Composer & Synthesist Éliane Radigue Has Demised At The Age Of 94

French composer and synthesist Éliane Radigue has demised at the age of 94.
Radigue was best known as a pioneer of drone music and a proponent of the ARP 2500 modular synthesizer. But her career stretched from the early days of musique concrète to modular music in ’70s, to her more recent collaborative acoustic compositions.
Éliane Radigue (January 24, 1932 – February 23, 2026) studied with Pierre Schaeffer and Pierre Henry, pioneers of musique concrète, in the mid 1950s. Schaeffer and Henry focused on the practice of using audio tape to treat sound as something you could physically work with to create music.
While Radigue quickly moved on from the tradition of musique concrète, an appreciation that any sound could be music remained with her throughout her career.
In the early ’70s, Radigue was inspired by the generation of American composers that were treating electronics and synthesizers as a new palette for making music, including Terry Riley, Laurie Spiegel and Morton Subotnick. She soon found the ARP 2500, and it became her instrument of focus for the next 25 years. She named it ‘Jules’.

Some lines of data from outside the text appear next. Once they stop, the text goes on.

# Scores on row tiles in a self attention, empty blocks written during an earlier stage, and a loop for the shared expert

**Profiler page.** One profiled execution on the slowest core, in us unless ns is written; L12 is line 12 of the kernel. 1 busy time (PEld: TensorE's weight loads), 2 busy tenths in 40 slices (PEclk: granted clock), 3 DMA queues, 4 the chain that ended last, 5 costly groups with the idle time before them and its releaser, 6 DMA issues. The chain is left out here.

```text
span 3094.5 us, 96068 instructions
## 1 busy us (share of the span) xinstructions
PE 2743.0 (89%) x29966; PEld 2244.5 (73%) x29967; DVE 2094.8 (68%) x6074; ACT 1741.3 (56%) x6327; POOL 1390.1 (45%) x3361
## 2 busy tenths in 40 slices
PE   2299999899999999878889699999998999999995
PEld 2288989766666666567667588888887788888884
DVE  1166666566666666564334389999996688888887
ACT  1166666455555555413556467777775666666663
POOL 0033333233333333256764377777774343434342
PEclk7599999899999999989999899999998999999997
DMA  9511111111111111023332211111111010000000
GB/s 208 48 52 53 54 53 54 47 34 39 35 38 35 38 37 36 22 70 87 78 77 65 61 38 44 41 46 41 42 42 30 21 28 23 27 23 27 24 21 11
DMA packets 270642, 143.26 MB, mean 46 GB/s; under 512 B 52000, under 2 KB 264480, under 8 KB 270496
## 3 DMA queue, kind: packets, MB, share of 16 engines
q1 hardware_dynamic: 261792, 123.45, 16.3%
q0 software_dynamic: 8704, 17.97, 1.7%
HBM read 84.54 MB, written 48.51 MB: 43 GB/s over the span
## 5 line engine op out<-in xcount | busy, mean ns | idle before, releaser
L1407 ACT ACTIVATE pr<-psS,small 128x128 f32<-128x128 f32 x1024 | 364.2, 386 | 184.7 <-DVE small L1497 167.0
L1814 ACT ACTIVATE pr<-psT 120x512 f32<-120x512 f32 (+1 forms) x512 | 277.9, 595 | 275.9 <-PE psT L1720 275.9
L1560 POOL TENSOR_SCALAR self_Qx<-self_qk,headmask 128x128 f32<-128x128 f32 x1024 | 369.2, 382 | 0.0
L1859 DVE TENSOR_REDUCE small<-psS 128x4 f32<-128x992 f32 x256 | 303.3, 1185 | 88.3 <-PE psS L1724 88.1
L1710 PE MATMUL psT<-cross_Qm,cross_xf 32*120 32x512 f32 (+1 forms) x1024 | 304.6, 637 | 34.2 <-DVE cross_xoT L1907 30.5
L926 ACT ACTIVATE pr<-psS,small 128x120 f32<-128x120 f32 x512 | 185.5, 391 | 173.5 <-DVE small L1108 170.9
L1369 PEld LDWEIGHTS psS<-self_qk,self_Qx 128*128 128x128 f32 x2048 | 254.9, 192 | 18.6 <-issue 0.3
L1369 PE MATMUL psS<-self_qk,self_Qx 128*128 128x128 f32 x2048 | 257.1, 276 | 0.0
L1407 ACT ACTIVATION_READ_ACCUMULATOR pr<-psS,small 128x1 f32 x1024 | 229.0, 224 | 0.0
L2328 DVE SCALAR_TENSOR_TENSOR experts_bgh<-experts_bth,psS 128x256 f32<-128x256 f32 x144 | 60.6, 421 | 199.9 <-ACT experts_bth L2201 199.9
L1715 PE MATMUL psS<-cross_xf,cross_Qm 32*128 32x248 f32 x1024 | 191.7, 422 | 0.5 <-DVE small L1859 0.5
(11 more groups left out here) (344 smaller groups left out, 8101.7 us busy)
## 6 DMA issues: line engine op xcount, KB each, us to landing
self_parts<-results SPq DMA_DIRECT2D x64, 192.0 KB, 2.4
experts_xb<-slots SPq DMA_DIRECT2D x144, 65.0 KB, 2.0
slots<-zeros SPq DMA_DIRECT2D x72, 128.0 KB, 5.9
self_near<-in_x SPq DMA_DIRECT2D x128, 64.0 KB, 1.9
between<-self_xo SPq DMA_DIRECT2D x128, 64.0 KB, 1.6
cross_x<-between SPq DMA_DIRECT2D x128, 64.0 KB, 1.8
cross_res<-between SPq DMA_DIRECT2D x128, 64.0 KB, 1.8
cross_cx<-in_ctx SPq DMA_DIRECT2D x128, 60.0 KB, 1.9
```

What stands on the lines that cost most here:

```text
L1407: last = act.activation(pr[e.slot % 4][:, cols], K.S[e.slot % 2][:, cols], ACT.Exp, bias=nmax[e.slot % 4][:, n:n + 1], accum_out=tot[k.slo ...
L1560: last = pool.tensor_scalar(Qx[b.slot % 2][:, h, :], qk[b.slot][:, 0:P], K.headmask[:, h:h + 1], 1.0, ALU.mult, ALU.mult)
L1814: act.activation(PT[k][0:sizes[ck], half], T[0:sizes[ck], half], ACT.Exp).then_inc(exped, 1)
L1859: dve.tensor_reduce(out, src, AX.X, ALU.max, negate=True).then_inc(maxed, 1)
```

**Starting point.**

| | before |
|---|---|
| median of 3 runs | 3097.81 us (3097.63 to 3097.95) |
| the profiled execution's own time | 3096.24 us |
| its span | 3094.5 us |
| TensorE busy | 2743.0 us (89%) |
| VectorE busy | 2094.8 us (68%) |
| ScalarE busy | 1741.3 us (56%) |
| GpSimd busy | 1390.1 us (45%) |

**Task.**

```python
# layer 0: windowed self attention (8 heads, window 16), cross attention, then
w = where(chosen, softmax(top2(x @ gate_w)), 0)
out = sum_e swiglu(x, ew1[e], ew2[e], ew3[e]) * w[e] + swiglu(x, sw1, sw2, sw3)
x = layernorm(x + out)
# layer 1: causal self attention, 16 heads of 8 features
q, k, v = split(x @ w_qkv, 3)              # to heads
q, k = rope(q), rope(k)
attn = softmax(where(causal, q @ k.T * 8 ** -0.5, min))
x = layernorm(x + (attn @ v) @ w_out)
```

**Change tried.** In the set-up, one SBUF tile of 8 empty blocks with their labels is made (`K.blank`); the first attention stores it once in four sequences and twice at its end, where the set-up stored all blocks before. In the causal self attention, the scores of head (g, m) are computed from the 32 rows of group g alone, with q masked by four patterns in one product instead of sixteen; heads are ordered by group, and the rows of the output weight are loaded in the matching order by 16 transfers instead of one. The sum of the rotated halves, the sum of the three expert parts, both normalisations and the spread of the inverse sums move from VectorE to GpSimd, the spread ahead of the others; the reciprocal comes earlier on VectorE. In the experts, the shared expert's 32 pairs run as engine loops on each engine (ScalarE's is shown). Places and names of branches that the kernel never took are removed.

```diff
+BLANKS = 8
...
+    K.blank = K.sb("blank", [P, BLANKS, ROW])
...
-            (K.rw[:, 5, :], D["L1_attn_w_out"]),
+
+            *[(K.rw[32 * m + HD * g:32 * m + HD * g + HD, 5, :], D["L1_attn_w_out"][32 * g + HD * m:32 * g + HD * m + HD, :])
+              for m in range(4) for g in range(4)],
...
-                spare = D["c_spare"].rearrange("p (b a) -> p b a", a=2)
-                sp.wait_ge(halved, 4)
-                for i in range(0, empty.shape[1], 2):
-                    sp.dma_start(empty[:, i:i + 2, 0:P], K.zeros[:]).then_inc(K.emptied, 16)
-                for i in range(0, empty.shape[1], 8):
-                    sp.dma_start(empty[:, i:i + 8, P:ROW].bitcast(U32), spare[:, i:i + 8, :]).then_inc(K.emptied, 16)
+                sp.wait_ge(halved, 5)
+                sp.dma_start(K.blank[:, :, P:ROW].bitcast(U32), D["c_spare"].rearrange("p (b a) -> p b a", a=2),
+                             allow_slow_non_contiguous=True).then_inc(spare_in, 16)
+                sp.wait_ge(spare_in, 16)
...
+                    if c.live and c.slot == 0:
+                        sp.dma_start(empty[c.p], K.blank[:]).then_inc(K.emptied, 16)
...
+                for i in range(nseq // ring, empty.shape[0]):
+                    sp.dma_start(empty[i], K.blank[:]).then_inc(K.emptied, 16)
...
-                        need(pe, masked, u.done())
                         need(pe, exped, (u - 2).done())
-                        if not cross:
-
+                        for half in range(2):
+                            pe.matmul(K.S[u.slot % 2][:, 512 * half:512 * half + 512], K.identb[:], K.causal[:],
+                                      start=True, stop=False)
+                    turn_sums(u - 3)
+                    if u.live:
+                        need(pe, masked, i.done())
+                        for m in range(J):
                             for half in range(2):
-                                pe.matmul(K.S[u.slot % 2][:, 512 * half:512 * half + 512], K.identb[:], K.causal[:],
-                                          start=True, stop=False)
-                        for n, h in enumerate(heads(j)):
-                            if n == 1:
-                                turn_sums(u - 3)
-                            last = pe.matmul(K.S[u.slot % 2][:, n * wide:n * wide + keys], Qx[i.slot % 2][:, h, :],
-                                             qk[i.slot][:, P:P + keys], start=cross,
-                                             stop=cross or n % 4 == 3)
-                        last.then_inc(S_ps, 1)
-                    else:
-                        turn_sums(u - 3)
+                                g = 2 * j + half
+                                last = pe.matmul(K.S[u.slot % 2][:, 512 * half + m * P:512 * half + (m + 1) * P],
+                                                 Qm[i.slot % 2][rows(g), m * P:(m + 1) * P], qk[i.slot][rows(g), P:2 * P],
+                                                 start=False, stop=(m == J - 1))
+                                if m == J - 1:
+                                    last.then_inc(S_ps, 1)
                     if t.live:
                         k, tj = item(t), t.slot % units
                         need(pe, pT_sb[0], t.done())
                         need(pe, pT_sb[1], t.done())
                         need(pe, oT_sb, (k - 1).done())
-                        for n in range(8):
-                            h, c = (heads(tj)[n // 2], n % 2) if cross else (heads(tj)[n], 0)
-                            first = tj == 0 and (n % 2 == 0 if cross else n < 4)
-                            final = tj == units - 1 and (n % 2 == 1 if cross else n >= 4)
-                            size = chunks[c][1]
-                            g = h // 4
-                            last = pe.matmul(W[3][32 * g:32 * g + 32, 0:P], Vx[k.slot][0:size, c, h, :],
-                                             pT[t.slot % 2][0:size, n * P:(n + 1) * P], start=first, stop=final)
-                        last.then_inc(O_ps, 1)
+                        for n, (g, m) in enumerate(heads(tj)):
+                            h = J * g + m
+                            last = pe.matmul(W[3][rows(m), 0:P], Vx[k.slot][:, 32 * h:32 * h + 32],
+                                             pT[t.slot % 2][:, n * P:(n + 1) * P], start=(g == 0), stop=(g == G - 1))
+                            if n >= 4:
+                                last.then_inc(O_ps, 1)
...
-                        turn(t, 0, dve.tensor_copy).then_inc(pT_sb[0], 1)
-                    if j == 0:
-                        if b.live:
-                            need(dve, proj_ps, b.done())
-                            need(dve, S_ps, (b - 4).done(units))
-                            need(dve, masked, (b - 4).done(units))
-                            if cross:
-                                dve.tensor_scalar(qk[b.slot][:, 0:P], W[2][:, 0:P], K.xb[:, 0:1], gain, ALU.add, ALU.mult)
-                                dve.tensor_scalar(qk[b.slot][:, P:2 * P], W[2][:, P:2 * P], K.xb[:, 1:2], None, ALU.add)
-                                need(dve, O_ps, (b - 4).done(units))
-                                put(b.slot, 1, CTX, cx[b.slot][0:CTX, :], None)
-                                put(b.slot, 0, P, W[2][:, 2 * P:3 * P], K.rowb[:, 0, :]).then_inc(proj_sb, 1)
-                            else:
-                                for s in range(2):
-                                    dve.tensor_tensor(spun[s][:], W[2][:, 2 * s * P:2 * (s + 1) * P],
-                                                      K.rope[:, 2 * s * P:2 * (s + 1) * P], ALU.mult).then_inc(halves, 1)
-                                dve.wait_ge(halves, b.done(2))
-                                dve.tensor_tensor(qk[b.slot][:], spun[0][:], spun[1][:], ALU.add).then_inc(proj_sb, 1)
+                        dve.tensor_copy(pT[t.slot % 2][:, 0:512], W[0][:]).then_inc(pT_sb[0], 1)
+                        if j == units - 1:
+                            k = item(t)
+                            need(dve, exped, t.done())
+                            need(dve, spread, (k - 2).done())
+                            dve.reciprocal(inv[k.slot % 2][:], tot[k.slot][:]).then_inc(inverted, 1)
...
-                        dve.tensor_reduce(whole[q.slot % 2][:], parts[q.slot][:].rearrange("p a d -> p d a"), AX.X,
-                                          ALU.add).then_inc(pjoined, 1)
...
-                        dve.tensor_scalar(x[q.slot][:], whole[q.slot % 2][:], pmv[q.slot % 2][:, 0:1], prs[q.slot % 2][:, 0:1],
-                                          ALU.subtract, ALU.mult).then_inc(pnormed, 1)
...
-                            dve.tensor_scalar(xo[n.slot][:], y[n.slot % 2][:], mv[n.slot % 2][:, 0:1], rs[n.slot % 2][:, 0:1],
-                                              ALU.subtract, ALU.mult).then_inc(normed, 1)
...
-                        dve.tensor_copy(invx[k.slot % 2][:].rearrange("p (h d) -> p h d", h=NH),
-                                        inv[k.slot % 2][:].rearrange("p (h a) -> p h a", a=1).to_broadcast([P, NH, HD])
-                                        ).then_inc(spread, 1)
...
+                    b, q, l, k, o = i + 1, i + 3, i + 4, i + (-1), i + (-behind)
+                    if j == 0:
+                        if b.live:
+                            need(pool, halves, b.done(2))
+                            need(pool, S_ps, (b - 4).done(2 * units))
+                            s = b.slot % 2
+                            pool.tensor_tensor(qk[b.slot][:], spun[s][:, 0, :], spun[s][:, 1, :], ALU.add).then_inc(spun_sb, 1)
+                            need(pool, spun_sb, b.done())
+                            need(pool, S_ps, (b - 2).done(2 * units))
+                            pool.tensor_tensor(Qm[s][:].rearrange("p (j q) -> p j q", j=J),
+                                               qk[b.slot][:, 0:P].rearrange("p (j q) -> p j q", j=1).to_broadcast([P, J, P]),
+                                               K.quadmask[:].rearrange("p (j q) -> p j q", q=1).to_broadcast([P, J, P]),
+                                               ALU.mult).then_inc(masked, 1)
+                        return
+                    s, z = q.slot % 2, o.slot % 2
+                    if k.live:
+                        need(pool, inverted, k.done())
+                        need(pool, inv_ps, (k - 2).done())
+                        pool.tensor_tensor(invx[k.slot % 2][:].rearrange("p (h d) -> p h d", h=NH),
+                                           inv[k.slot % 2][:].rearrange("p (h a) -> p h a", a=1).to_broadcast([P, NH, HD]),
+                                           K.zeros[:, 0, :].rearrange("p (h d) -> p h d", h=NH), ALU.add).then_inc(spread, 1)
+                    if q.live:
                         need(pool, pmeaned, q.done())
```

Radigue’s electronic music explores slowly evolving soundscapes, and – while it comes from a different tradition – doesn’t sound that far off from the ambient electronic music that began to emerge in the ’70s.
Here’s Radigue’s Trilogie de la Mort, which premiered in 1988. It features sounds of the ARP 2500:
The meditative drones of the piece evolve, almost imperceptibly, shifting you gradually from one soundscape to another. At times, you hear pairs of oscillators, vibrating against each other. At other times, you hear soothing harmonies and shifting harmonics. Next, you may find yourself immersed in filtered noise.
One of her late electronic works, L’Île re-sonante, combines sounds of the ARP 2500 and Serge modular synthesizers with looped audio.
The work is said to be inspired by Radigue seeing her reflection in the still waters of a lake, and gives the effect of haunting vocals emerging from a still drone, and then fading away until they are imperceptible one more.
Starting around 2000, Radigue shifted her focus to acoustic instruments. While her medium changed, the music of her later era still has the same quiet, slowly shifting quality of her electronic works.
Here is Occam XXV, part of a monumental series of collaborations with acoustic musicians. It is performed by organist Frédéric Blondy at Union Chapel, on an organ built in 1877:
Brian Eno‘s definition of ambient music seems to fit these pieces – accommodating many levels of listening attention, without enforcing one over the other.
A video portrait of Éliane Radigue – in French, with subtitles – from 2006. The video captures her at work with her ARP 2500, and offers rare insight into her compositional techniques. She also discusses how she conceives of her work as a ‘musical bath’ for her listeners:
“In an era often seemingly obsessed with velocity and spectacle,” notes composer and sound designer Robin Rimbaud (Scanner), “she taught us the radical power of slowness, of patience, and attention stretched to the threshold of perception.”